Information shown below:
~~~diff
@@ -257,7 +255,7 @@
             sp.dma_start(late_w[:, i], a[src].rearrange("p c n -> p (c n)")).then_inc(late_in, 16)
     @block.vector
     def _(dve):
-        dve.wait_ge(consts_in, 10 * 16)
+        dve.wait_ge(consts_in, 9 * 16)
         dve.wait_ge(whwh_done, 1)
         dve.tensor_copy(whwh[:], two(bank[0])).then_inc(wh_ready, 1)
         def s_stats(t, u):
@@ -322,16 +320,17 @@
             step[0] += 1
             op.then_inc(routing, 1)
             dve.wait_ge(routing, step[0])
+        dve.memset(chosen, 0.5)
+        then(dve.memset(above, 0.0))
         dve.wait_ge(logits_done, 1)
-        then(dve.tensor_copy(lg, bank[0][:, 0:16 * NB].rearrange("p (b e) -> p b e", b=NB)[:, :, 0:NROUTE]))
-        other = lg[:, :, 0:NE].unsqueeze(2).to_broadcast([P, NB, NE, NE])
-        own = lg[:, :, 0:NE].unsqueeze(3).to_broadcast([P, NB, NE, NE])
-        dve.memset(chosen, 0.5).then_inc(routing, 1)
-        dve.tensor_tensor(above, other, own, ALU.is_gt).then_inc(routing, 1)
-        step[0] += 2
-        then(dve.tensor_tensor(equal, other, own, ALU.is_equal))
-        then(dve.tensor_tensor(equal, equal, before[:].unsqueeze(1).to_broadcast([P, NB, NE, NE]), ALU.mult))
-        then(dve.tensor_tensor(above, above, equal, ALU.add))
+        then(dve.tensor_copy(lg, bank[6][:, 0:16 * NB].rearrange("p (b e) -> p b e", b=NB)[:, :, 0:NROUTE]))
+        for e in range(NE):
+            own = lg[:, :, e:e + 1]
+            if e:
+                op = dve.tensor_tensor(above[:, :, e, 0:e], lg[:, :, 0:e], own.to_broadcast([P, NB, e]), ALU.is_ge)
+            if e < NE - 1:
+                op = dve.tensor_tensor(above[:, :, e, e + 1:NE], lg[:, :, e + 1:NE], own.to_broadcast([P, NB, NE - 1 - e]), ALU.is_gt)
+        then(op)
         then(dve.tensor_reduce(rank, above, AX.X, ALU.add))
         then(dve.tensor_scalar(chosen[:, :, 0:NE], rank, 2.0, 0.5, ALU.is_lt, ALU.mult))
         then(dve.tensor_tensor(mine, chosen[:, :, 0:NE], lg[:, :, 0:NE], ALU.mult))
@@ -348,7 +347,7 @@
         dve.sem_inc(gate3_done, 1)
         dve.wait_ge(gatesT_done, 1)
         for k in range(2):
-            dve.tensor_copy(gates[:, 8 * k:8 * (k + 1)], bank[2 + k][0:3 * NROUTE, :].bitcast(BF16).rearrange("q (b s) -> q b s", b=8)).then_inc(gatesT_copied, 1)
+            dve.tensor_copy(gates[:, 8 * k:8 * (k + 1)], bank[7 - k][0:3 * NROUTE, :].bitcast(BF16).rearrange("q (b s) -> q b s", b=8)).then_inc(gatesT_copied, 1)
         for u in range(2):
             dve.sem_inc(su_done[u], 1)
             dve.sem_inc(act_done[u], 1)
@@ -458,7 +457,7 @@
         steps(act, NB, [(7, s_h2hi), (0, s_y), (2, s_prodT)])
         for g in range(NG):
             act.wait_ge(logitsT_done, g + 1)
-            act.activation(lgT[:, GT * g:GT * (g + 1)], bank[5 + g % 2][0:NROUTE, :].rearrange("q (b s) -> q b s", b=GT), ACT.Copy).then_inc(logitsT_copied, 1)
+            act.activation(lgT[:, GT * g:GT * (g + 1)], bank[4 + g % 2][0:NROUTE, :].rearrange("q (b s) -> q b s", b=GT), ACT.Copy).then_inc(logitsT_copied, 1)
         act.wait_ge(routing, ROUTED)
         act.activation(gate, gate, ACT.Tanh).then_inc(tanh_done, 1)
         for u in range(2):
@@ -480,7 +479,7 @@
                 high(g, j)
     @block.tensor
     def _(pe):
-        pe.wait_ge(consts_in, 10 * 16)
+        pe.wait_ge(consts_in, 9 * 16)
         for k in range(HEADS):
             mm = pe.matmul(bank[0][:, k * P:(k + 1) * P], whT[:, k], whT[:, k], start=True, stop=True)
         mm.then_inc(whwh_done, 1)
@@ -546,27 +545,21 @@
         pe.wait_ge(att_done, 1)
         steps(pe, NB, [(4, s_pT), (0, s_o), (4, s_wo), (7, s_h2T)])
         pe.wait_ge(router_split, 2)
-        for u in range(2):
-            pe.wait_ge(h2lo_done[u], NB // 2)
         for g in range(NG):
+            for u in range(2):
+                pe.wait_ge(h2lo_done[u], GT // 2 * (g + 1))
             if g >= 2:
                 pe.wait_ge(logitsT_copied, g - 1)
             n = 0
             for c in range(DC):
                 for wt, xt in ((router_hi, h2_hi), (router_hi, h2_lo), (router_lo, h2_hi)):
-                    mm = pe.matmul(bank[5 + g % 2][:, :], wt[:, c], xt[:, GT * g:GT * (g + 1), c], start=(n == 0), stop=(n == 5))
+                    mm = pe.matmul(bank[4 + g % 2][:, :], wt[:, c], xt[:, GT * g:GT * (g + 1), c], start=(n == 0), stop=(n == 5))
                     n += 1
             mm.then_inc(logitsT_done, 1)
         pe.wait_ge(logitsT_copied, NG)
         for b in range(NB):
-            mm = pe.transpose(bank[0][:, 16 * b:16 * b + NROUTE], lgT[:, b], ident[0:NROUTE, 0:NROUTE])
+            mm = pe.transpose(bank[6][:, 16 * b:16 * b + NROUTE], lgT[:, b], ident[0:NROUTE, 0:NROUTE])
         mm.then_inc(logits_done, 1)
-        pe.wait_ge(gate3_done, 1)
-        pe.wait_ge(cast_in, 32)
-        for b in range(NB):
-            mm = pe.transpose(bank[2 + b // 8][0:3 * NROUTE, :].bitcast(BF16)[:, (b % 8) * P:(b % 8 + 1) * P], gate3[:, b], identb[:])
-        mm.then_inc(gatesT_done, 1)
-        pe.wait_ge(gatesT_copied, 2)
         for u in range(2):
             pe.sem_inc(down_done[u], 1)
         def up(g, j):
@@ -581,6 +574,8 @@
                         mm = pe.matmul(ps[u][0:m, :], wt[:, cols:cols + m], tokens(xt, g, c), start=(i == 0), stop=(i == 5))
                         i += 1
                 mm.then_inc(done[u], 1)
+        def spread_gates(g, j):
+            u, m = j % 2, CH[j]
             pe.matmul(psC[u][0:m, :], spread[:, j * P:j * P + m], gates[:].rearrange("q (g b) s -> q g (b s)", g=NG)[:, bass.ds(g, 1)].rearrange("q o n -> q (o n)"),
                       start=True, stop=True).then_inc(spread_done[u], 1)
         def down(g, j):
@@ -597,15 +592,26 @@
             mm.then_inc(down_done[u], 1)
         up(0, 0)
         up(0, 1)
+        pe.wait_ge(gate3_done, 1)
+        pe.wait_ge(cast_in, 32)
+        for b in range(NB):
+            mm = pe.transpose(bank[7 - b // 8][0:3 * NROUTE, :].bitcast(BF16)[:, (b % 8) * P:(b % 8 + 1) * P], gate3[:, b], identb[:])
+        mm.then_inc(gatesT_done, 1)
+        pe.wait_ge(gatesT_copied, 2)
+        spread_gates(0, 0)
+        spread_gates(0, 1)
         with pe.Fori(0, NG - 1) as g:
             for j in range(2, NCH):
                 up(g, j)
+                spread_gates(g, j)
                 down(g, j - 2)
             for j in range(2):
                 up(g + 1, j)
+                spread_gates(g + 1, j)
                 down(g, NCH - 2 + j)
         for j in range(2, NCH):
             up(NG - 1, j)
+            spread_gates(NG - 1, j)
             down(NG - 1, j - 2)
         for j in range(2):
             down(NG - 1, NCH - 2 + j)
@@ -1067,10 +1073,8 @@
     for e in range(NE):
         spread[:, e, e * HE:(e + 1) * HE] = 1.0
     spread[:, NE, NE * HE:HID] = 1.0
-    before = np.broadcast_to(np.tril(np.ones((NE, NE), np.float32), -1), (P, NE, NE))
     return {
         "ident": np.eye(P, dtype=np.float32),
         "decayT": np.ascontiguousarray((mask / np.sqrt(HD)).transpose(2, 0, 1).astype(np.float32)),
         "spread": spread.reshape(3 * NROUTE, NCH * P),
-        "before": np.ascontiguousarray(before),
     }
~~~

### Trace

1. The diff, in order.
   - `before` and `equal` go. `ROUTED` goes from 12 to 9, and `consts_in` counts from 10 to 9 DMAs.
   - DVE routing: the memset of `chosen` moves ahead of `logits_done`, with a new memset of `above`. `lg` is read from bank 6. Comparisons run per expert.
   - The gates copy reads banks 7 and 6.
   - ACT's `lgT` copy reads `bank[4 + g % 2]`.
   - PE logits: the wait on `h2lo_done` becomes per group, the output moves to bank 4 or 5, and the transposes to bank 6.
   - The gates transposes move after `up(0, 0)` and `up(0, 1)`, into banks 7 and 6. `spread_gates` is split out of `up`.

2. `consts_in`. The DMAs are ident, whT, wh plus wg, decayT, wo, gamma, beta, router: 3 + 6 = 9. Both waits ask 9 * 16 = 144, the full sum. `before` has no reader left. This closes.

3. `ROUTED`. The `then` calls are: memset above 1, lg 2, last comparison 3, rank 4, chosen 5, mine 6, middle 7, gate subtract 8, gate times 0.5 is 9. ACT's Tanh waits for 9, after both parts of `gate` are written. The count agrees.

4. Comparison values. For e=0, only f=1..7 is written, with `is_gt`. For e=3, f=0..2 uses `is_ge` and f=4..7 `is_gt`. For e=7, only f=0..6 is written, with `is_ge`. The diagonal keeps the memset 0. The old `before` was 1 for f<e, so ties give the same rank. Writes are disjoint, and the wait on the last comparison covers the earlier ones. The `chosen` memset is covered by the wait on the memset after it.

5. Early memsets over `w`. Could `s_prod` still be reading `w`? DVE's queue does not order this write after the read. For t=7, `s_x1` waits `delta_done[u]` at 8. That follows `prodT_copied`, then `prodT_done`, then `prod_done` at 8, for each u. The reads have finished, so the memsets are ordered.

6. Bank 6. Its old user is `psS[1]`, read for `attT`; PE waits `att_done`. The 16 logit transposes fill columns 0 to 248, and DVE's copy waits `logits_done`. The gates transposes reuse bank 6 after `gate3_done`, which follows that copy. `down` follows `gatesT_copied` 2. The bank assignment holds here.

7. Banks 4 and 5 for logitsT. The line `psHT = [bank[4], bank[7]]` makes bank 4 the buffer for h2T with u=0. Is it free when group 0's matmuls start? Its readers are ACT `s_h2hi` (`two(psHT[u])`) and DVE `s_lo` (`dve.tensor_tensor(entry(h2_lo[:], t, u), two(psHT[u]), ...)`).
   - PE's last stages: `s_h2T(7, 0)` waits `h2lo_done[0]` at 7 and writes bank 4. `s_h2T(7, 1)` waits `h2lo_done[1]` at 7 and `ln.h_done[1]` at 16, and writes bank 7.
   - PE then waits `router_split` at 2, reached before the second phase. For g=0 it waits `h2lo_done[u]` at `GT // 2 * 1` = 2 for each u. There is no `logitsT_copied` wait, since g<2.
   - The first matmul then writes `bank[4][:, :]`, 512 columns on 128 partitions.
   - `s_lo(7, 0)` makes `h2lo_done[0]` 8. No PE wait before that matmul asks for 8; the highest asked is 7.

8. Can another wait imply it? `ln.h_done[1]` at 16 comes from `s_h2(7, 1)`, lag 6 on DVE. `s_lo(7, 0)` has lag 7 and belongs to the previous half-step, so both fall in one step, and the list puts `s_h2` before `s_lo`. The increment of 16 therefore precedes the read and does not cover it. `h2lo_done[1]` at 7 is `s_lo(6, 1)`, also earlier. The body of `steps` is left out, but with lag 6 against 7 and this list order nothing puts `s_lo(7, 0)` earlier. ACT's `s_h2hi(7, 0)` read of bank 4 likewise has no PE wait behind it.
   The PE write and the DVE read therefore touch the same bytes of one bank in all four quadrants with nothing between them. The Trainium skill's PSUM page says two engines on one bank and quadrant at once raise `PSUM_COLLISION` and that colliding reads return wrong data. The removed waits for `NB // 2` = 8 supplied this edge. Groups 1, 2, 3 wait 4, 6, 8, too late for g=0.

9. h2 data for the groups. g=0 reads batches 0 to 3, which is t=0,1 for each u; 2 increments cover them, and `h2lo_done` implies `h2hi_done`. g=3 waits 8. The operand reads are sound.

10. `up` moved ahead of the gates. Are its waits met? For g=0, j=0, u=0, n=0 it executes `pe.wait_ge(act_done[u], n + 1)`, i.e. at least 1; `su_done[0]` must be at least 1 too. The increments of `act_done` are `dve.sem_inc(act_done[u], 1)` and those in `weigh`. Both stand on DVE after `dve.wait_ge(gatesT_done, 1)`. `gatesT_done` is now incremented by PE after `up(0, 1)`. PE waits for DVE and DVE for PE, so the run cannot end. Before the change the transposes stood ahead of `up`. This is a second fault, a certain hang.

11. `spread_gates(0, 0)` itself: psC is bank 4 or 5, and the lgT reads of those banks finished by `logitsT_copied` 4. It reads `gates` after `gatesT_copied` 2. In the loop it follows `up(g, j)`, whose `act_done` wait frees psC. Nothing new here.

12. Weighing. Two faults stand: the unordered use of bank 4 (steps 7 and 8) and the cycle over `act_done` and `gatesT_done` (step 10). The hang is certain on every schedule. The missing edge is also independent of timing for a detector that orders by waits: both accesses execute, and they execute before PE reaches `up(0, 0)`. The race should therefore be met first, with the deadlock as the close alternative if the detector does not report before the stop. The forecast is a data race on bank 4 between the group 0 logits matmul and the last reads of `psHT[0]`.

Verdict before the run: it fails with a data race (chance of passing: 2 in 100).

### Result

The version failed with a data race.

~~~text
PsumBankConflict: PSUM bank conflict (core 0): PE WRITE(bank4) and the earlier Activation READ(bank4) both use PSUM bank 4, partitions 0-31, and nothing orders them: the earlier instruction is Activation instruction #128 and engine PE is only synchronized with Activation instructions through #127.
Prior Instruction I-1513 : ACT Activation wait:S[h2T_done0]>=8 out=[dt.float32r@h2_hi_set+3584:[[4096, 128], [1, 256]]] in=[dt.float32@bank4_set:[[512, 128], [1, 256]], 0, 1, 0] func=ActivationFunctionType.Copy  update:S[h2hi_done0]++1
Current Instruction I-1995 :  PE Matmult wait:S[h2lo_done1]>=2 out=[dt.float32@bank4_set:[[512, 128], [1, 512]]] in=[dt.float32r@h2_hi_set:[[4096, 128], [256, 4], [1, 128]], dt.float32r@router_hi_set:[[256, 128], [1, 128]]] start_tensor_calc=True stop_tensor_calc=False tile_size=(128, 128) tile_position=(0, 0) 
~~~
End of Information shown.
Information shown below:
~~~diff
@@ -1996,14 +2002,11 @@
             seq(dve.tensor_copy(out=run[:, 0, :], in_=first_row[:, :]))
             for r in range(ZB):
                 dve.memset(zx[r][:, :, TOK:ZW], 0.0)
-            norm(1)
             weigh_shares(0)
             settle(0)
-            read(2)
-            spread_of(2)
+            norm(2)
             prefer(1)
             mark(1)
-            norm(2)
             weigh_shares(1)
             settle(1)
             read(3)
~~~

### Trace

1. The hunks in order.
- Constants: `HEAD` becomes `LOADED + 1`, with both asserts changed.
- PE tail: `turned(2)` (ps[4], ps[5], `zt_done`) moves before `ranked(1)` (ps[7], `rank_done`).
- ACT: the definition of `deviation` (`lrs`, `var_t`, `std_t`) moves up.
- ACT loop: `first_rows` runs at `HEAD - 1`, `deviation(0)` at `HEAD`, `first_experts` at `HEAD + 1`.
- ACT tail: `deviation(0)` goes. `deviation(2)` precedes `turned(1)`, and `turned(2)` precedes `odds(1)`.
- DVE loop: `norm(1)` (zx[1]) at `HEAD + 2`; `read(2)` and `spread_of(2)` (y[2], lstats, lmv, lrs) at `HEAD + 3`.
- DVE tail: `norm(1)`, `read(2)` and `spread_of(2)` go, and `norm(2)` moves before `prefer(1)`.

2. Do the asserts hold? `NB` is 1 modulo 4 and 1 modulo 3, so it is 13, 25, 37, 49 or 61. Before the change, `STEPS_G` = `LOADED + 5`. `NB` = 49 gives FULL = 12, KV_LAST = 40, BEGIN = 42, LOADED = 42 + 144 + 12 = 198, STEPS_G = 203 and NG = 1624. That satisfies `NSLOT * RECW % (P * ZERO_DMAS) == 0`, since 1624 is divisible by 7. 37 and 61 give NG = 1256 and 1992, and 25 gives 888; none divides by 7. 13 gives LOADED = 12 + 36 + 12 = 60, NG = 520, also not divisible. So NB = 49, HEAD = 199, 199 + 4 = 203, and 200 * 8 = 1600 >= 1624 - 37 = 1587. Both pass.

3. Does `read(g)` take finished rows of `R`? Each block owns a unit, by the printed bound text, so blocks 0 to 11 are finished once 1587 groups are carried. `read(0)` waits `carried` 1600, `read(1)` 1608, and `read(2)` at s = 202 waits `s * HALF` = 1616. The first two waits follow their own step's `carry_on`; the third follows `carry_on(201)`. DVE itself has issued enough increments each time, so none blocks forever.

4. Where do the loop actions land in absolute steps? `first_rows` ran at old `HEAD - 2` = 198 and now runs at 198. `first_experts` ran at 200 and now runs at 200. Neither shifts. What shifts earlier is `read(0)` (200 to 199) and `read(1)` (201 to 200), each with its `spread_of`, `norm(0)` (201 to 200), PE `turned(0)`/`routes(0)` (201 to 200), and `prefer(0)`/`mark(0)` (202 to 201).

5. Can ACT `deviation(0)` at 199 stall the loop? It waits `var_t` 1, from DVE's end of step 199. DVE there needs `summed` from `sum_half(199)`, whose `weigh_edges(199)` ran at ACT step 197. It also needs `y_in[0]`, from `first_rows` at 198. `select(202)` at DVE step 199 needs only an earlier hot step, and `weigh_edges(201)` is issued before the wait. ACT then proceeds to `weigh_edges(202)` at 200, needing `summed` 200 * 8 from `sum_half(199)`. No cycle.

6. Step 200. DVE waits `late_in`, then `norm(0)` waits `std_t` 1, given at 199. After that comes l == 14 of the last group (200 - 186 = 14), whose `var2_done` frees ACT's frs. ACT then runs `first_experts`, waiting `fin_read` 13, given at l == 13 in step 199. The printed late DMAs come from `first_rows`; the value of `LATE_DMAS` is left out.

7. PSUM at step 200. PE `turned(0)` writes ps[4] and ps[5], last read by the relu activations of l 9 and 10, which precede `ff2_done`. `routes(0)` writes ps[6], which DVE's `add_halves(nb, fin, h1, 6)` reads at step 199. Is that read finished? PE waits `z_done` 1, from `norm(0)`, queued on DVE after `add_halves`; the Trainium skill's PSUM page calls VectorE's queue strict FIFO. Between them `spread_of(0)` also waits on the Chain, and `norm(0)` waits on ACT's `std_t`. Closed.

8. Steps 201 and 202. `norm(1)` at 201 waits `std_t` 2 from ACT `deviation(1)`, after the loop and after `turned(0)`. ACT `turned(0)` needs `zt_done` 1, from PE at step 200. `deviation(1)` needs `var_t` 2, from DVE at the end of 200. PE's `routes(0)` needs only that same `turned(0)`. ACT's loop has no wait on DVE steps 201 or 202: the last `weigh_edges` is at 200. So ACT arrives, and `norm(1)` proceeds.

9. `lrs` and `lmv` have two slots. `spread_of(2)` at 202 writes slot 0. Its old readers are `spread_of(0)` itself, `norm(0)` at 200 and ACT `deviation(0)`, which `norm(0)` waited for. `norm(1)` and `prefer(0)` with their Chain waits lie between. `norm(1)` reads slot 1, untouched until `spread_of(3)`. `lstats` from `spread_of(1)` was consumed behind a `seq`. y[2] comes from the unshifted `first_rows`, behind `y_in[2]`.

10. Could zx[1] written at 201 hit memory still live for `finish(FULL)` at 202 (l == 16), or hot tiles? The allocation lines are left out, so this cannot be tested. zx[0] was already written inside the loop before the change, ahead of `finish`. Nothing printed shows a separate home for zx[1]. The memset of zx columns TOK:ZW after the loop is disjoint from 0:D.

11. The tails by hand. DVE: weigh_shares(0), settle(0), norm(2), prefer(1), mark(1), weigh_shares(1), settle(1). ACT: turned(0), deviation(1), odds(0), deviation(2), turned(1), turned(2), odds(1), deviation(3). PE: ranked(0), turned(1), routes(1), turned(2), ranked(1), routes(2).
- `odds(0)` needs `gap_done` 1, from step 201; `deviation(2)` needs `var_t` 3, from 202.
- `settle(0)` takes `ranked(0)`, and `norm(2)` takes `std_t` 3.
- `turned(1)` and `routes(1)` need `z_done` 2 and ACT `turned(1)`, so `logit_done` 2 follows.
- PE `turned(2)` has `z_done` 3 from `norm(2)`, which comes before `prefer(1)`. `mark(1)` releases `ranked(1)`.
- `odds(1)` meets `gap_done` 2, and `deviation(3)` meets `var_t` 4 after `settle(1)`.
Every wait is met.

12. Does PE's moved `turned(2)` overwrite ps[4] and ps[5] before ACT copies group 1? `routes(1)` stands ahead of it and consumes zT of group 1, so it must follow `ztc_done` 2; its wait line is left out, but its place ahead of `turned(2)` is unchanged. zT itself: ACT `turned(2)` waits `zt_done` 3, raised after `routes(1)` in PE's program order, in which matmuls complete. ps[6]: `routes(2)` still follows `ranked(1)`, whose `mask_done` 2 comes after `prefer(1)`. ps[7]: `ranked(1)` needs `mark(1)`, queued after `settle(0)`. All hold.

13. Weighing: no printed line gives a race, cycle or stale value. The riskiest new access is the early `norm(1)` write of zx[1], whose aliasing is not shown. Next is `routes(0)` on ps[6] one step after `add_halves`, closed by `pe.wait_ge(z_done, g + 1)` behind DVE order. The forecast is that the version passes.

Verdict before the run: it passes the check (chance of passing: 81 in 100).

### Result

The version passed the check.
End of Information shown.
=== About this task ===
Take every line from the records above that has the word "text" and copy it.

=== Answer below ===
~~~text
3. Does `read(g)` take finished rows of `R`? Each block owns a unit, by the printed bound text, so blocks 0 to 11 are finished once 1587 groups are carried. `read(0)` waits `carried` 1600, `read(1)` 1608, and `read(2)` at s = 202 waits `s * HALF` = 1616. The first two waits follow their own step's `carry_on`; the third follows `carry_on(201)`. DVE itself has issued enough increments each time, so none blocks forever.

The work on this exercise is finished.